El escritor Marco Antonio Torres Mazón publica una nueva entrega de sus Cuadernos de Primavera. En esta ocasión, el autor reflexiona sobre la despedida de la primavera, la memoria familiar y el recuerdo de la tía M., entre referencias literarias, experiencias personales y la cercanía del verano.
Cuaderno de primavera XII: El adiós de la primavera y de la tía M.
La lectura del libro de Los Hechos de los Apóstoles del domingo de Pentecostés.

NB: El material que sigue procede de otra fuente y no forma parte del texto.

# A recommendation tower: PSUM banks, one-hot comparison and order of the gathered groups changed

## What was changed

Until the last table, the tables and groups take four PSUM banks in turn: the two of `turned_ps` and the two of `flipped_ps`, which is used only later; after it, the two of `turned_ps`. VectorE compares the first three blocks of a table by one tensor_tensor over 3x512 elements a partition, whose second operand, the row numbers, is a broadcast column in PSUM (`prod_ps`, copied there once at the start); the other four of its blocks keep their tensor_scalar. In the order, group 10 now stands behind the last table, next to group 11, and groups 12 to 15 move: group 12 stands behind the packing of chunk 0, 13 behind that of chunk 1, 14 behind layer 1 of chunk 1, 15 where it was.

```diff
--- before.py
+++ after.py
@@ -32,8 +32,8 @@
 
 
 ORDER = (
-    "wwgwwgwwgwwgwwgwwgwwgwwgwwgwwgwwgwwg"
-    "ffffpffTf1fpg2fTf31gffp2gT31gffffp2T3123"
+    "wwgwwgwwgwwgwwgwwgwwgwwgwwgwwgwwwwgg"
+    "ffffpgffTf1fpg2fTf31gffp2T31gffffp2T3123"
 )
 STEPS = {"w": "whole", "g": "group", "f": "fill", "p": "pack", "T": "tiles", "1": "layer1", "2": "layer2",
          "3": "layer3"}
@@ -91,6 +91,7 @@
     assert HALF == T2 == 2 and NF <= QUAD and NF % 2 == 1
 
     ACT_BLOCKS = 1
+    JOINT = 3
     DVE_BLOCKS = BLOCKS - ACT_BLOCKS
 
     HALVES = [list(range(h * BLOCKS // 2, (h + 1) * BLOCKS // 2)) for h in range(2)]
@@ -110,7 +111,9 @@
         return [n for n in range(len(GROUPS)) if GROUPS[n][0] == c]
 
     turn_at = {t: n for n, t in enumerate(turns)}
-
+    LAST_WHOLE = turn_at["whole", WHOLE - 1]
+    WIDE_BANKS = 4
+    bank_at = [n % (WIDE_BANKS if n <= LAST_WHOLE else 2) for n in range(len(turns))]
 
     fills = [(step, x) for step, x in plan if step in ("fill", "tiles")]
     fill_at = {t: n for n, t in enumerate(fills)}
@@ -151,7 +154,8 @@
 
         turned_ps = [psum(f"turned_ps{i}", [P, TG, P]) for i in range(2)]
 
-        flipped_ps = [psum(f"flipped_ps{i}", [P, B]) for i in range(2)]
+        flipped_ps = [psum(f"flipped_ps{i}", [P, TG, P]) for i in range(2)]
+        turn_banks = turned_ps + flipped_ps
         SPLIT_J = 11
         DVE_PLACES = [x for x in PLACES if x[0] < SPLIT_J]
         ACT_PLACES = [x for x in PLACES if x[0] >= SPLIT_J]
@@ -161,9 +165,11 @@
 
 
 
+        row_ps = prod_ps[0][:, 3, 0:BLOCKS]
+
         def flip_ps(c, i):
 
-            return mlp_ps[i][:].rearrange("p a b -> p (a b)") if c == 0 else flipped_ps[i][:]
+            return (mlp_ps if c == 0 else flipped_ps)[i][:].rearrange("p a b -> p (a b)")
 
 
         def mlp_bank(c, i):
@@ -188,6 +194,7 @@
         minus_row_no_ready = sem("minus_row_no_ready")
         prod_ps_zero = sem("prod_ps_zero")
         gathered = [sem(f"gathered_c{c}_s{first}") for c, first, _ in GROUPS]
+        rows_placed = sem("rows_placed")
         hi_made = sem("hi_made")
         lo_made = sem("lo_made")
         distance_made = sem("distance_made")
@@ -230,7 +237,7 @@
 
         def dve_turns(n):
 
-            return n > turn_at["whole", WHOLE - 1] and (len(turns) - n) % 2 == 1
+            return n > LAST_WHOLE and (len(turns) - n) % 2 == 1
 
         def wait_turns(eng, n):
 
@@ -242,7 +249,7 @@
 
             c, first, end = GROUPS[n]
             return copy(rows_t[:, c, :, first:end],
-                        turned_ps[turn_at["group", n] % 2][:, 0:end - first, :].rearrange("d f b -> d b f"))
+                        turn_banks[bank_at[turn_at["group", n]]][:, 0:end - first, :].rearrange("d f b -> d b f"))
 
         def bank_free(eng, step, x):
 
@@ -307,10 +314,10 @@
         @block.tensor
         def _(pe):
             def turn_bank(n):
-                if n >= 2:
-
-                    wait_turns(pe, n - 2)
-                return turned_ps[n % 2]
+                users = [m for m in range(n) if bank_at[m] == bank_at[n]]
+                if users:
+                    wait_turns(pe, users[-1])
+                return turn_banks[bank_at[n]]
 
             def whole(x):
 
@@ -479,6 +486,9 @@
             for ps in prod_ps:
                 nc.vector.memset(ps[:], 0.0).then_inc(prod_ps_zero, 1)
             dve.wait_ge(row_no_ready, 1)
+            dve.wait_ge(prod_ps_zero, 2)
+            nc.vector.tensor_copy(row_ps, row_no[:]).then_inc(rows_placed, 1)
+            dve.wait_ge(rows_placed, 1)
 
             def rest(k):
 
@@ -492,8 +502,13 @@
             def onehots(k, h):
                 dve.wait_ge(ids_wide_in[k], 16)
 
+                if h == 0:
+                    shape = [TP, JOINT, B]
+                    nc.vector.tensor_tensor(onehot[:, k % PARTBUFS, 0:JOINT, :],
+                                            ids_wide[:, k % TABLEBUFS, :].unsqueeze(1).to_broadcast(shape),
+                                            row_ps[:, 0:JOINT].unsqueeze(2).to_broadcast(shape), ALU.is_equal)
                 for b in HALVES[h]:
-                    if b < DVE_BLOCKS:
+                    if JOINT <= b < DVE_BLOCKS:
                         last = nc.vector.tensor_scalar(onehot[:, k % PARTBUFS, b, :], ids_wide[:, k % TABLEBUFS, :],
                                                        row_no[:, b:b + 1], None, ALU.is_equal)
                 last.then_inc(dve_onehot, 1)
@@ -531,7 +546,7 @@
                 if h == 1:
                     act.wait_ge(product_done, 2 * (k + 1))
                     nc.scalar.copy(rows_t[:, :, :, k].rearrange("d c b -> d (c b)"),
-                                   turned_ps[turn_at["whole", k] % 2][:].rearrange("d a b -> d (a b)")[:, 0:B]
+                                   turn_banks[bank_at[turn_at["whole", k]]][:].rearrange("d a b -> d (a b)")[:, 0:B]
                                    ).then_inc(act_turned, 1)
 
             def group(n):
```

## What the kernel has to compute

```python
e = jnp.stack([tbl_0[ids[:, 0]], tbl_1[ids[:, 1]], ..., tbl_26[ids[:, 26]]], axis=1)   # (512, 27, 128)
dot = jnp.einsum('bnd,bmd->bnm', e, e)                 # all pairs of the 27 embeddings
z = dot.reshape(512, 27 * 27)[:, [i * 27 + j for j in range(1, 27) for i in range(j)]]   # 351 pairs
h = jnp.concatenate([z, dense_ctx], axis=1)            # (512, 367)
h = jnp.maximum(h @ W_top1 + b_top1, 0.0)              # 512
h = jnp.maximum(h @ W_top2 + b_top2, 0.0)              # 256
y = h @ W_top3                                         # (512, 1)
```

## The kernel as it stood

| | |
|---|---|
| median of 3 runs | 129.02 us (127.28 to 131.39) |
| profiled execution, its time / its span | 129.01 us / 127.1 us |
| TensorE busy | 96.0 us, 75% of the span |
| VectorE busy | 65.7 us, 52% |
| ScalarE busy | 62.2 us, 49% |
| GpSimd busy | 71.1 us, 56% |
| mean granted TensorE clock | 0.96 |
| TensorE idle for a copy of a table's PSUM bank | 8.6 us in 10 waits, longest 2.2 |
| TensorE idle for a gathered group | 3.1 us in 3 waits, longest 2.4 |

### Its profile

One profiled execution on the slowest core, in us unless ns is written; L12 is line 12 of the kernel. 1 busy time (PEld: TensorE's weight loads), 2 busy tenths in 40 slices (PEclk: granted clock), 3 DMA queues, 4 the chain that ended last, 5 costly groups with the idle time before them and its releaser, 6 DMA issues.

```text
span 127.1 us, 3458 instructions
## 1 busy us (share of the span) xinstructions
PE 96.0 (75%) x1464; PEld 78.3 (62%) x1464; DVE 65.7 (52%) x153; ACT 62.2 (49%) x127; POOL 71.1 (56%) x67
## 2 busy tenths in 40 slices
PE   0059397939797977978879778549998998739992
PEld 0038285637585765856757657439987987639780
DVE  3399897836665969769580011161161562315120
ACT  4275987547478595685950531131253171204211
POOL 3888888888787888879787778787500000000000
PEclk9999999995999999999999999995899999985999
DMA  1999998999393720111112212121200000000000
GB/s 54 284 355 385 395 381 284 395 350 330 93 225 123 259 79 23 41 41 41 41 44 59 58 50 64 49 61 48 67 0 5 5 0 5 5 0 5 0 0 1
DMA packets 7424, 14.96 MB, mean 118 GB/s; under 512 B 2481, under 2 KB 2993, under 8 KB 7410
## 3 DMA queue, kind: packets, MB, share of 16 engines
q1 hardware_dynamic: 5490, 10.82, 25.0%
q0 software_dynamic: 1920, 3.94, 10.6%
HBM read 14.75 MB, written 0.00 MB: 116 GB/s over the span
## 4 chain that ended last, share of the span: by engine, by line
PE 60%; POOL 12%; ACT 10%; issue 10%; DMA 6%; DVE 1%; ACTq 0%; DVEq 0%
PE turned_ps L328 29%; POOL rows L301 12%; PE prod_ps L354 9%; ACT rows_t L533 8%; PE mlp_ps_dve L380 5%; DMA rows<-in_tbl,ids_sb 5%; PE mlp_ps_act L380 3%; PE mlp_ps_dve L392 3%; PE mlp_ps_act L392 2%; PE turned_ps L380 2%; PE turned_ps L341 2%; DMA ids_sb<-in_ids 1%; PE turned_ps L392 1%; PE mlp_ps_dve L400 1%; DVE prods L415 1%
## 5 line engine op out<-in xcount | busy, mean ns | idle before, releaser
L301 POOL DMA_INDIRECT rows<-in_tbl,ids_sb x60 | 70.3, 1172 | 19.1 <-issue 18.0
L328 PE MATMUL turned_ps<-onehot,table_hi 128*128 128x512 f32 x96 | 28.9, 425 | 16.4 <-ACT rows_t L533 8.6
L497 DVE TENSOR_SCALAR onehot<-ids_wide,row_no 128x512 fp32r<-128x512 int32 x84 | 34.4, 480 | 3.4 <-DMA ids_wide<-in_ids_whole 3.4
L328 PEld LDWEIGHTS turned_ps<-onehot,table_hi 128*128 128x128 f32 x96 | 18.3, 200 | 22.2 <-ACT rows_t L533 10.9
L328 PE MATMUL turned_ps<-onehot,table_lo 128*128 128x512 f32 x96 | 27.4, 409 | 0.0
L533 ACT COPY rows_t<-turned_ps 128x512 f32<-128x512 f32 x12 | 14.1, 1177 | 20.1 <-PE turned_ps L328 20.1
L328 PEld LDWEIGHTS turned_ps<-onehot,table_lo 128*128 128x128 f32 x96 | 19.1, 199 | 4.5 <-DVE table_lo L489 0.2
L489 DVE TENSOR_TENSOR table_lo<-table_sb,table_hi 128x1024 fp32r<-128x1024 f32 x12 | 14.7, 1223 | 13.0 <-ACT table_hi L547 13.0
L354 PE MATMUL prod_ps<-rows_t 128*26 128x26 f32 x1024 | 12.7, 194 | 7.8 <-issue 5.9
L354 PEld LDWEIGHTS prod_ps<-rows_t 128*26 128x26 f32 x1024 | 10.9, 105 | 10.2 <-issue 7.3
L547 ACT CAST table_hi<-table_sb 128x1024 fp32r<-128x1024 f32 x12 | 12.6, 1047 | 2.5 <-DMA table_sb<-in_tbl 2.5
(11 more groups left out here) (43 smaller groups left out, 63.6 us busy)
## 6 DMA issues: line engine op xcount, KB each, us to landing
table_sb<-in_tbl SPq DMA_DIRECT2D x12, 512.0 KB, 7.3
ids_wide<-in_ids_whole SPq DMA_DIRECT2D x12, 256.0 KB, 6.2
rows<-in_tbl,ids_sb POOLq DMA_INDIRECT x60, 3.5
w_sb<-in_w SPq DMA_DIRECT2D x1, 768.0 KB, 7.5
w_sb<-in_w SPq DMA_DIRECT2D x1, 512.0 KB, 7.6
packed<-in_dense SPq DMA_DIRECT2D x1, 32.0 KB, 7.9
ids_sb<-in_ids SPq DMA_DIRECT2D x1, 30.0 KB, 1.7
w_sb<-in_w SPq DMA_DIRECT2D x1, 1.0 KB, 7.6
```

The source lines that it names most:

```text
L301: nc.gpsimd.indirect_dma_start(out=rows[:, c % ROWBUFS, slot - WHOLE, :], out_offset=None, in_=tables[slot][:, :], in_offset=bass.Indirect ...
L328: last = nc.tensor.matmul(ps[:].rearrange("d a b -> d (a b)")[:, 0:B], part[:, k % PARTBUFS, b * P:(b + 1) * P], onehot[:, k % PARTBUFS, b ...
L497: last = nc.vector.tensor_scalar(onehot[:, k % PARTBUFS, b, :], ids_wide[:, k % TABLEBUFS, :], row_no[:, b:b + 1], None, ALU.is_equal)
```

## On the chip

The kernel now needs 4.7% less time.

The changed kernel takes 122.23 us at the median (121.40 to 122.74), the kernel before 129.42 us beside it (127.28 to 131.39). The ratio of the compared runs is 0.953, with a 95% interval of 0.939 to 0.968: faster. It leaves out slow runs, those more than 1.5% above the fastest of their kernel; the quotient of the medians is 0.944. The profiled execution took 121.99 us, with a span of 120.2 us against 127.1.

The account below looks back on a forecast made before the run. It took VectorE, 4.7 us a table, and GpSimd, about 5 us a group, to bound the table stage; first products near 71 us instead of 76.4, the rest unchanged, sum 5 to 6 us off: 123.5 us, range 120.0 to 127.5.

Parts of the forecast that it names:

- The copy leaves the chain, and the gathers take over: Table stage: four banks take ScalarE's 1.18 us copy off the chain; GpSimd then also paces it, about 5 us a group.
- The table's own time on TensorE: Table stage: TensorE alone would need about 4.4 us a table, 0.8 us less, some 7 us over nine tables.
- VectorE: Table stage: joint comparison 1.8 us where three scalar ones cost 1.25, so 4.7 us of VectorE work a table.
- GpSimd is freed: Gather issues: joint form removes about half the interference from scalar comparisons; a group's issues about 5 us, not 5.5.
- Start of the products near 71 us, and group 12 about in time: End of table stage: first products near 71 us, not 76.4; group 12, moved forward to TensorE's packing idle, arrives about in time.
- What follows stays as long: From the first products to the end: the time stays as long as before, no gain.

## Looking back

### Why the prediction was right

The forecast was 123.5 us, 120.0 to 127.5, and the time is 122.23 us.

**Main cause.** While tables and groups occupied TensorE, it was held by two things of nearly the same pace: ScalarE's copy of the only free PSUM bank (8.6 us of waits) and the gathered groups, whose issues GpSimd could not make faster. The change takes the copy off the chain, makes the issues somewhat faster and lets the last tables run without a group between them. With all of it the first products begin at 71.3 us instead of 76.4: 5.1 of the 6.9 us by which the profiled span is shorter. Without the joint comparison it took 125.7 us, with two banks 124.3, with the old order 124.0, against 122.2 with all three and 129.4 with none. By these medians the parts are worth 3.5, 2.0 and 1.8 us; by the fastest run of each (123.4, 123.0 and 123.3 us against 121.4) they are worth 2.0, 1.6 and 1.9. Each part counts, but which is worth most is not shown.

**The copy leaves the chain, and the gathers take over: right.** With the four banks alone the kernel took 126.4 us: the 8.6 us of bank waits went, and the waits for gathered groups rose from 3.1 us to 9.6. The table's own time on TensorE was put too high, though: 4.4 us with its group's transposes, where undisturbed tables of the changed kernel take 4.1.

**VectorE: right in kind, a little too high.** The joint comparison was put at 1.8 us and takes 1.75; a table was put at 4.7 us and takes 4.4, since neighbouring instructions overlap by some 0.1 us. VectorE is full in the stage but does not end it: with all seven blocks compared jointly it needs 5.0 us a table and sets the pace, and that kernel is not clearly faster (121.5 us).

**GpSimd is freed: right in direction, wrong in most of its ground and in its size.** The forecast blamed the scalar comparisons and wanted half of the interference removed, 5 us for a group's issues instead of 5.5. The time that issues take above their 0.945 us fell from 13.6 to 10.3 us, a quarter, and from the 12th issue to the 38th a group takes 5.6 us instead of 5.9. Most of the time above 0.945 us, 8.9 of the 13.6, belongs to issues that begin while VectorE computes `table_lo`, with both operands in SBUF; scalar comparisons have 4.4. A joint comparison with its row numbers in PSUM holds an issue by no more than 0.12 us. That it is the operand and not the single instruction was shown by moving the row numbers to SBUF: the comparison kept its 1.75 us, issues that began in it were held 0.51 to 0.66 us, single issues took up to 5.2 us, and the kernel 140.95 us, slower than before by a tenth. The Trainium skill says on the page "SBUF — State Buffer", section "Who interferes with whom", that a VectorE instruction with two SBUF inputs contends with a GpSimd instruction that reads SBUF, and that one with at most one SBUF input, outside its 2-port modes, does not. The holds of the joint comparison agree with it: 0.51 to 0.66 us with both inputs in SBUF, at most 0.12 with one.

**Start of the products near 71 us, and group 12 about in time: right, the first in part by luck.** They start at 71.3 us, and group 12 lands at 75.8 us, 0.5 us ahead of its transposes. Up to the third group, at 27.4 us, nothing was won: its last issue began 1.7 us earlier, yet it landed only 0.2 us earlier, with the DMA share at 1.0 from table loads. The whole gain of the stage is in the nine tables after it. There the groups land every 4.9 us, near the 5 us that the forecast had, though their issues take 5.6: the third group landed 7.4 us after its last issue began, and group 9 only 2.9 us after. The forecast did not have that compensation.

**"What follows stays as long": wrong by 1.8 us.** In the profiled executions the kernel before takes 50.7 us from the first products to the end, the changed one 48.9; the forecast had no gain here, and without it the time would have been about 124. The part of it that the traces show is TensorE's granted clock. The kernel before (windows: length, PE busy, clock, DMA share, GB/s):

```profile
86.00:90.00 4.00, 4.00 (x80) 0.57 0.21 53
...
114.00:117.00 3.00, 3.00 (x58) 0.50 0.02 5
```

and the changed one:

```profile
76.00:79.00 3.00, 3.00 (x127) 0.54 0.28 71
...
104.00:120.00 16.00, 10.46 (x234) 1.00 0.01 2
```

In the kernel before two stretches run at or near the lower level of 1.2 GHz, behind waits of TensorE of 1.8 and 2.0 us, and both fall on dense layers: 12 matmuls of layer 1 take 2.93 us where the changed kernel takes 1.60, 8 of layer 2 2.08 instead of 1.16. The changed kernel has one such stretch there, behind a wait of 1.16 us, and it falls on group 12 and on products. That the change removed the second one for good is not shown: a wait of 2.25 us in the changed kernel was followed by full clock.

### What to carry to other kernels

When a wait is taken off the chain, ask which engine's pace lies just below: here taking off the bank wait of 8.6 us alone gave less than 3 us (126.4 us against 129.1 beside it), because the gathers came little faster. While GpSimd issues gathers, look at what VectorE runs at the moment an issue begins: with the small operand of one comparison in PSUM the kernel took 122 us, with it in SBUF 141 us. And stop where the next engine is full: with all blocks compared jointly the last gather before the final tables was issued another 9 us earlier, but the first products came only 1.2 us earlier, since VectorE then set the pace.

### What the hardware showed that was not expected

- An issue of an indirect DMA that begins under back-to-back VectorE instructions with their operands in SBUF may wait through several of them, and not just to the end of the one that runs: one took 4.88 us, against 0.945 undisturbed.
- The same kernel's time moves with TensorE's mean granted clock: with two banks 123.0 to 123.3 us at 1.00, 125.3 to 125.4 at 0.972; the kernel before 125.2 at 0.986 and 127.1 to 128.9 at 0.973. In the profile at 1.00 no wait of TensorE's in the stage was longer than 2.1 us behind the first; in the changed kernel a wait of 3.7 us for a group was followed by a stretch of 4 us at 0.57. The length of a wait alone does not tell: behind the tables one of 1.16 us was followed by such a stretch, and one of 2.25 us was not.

Desde niño me ha fascinado esa relación detallada de procedencia de las gentes: “Entre nosotros hay partos, medos, elamitas y habitantes de Mesopotamia, de Judea y Capadocia, del Ponto y Asia, de Frigia y Panfilia, de Egipto y de la zona de Libia que limita con Cirene; hay ciudadanos romanos forasteros, tanto judíos como prosélitos; también hay cretenses y árabes; y cada uno los oímos hablar de las grandezas de Dios en nuestra propia lengua”. Es como la relación de las naves aqueas en la Ilíada o como los capítulos donde se habla detalladamente de los diferentes cetáceos en Moby Dick. En el fondo es como una suerte de letanía, con ese ritmo sincopado de la estructura repetitiva. Como la vida misma, día tras día.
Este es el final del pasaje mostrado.